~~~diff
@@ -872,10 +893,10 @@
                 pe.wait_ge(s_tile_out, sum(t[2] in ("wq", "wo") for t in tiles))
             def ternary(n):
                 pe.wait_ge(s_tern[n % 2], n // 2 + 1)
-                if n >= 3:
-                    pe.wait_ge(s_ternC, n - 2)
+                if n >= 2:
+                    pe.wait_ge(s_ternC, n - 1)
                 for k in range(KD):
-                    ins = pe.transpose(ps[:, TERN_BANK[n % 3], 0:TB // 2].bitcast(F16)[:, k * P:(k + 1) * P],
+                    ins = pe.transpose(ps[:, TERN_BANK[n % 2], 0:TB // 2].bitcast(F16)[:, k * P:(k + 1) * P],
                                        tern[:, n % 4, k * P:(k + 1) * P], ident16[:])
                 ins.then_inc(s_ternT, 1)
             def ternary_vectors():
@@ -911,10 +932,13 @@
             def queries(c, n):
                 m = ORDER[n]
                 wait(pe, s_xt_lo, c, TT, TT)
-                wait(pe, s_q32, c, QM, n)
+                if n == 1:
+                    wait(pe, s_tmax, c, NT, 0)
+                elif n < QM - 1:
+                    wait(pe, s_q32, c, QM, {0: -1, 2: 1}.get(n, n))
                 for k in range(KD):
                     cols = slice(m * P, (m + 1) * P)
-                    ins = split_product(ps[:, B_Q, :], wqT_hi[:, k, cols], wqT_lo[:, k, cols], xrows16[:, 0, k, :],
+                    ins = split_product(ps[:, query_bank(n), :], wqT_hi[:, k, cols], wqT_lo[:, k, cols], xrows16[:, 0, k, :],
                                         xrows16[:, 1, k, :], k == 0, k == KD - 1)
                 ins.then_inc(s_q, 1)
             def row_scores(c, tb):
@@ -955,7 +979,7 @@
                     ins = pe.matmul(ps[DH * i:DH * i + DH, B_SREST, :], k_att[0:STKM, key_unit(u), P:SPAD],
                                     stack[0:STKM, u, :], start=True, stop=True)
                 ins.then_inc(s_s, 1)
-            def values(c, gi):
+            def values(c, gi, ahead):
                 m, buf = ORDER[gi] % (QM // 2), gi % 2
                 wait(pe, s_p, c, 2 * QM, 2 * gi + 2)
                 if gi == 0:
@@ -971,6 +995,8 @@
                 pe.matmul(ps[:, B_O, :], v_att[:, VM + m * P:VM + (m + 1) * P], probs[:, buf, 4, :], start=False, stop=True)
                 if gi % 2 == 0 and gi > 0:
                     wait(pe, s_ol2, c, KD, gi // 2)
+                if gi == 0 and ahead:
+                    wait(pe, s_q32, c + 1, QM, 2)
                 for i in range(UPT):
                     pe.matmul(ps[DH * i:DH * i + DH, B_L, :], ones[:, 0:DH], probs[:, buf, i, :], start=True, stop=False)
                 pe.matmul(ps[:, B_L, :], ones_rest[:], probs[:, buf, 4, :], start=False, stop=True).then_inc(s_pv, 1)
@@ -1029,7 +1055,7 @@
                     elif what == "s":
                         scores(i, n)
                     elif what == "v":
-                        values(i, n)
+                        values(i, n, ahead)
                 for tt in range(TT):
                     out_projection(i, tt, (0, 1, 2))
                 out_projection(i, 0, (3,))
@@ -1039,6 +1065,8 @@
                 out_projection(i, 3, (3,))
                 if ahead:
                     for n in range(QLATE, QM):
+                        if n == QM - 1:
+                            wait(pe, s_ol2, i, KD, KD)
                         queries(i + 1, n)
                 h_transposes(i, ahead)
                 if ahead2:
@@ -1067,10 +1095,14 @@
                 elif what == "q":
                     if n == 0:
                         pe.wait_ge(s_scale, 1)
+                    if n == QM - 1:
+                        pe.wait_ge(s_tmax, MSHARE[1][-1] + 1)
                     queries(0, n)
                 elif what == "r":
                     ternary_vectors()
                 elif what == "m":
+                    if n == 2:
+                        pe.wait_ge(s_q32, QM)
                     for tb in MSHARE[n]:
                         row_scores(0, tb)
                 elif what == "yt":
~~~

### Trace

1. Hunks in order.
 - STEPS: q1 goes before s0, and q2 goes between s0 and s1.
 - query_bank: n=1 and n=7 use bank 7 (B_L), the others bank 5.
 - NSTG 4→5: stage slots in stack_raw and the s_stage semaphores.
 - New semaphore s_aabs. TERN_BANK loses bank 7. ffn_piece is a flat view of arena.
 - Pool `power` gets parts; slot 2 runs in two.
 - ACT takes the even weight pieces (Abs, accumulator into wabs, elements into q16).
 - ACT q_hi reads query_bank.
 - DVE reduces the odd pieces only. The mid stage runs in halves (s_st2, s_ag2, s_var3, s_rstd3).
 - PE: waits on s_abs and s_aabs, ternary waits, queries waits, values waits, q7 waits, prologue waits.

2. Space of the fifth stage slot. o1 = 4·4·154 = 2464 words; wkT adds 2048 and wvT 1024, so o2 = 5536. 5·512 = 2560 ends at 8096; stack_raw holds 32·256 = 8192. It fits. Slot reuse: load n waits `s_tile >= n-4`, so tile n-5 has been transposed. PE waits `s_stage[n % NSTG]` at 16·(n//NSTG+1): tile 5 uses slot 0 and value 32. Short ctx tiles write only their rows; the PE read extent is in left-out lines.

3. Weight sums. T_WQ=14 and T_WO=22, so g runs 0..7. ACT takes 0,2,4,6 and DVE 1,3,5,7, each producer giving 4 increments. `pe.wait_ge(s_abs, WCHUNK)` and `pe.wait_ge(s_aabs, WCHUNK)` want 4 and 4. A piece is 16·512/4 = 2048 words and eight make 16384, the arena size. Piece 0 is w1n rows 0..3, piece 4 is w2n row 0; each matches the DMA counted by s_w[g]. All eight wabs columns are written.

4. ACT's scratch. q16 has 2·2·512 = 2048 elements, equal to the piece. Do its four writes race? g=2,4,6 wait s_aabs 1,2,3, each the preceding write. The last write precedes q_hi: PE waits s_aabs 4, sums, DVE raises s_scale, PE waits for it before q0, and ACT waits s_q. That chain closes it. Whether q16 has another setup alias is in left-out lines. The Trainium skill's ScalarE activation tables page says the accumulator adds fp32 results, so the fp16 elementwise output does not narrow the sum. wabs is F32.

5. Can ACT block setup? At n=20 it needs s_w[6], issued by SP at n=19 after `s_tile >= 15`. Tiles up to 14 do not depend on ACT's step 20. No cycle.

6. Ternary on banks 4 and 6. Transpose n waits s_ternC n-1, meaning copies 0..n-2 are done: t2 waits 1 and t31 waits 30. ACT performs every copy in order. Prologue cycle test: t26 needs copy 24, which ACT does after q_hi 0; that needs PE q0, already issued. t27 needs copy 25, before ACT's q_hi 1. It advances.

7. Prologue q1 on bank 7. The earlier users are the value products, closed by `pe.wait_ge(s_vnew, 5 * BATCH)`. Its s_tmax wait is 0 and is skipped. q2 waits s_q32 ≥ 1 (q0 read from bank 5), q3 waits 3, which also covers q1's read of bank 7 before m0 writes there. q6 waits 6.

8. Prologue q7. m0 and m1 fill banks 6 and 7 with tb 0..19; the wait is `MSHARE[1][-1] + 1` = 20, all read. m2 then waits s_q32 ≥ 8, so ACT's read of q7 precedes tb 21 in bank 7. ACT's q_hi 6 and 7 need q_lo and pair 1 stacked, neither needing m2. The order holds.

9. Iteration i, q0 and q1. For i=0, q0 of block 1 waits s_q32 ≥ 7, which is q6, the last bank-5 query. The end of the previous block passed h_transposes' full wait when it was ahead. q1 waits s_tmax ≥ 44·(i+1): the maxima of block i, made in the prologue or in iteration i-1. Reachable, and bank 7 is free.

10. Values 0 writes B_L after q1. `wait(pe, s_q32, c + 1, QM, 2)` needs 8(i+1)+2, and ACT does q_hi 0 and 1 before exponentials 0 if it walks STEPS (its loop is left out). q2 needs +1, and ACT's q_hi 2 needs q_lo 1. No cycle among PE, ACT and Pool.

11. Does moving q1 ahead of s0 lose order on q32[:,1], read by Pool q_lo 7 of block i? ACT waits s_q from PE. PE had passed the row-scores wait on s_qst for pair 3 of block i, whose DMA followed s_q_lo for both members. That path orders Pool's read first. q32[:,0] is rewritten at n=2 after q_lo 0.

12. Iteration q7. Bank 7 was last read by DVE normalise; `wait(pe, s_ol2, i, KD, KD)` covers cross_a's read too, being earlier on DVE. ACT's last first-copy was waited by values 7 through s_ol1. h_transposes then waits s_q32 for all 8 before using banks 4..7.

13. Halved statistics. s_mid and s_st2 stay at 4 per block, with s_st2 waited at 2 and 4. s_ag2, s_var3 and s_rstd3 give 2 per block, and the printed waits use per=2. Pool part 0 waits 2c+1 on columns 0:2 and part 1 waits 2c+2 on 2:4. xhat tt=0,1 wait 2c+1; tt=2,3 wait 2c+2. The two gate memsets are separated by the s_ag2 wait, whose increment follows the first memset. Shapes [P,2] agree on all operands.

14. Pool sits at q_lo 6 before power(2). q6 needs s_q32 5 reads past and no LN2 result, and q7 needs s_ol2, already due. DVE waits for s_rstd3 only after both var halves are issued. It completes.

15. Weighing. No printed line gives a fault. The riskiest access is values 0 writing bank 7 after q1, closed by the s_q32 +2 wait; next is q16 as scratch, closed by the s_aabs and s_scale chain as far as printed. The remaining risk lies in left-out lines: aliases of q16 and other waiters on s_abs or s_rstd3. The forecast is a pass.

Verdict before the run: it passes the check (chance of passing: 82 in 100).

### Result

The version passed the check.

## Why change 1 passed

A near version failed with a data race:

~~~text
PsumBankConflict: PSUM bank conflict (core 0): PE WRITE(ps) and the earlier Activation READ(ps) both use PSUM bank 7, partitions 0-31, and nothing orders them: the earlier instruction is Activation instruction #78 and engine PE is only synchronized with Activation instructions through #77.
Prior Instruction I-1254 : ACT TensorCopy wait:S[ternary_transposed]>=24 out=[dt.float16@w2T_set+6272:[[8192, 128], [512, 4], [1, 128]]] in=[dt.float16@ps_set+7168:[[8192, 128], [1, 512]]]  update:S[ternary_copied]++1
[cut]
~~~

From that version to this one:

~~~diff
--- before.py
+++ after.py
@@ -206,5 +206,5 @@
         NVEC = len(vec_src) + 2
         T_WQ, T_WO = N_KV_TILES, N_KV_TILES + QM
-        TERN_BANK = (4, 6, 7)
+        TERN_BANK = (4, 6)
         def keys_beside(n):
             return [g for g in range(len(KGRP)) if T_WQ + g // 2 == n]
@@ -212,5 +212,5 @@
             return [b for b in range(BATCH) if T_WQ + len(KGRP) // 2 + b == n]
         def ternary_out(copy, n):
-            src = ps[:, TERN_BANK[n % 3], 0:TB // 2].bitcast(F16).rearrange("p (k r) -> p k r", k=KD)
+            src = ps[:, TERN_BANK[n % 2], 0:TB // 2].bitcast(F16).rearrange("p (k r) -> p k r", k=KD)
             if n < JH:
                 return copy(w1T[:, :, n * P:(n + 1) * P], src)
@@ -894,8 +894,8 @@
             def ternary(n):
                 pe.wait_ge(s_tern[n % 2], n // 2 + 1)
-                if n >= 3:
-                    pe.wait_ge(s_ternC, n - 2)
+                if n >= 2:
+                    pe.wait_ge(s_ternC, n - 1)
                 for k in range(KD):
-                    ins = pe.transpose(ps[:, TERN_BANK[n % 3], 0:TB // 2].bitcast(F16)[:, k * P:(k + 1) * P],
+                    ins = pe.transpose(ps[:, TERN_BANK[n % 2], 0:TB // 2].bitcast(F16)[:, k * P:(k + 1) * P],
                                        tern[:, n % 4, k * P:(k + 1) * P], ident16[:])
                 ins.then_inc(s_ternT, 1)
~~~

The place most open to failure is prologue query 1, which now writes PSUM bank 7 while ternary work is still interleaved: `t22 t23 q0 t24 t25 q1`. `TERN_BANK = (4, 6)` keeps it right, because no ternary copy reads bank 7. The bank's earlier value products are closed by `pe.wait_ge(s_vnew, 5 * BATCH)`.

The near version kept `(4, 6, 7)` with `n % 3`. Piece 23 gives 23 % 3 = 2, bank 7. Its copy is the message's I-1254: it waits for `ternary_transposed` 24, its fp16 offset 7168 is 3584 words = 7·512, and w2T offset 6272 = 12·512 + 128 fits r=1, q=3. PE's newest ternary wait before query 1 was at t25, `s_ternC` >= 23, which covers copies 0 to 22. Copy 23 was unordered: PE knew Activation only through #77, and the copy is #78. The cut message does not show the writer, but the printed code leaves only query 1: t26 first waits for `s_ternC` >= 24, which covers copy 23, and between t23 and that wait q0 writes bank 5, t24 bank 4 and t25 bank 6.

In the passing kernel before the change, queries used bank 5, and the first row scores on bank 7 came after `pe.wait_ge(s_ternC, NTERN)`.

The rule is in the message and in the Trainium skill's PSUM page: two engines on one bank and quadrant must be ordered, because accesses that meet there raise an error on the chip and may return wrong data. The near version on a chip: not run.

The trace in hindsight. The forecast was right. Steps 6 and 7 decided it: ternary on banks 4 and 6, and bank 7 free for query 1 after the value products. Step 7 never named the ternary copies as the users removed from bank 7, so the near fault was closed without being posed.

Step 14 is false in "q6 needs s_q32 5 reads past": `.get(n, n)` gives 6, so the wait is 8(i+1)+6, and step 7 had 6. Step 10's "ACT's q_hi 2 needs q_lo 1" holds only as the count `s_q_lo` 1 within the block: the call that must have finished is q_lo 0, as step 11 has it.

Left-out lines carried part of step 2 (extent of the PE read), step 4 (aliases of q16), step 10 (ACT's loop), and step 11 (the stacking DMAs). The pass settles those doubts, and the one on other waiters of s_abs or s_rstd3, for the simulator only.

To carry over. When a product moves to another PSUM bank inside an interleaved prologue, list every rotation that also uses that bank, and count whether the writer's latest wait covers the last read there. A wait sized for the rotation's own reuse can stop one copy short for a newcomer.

● ● ● ●

**Exercise objective**. Copy exactly the stretch of data above from the line with "- PE: waits" through the line with "2. Space of", and omit all other lines.

**Your response**.
 - PE: waits on s_abs and s_aabs, ternary waits, queries waits, values waits, q7 waits, prologue waits.

2. Space of the fifth stage slot. o1 = 4·4·154 = 2464 words; wkT adds 2048 and wvT 1024, so o2 = 5536. 5·512 = 2560 ends at 8096; stack_raw holds 32·256 = 8192. It fits. Slot reuse: load n waits `s_tile >= n-4`, so tile n-5 has been transposed. PE waits `s_stage[n % NSTG]` at 16·(n//NSTG+1): tile 5 uses slot 0 and value 32. Short ctx tiles write only their rows; the PE read extent is in left-out lines.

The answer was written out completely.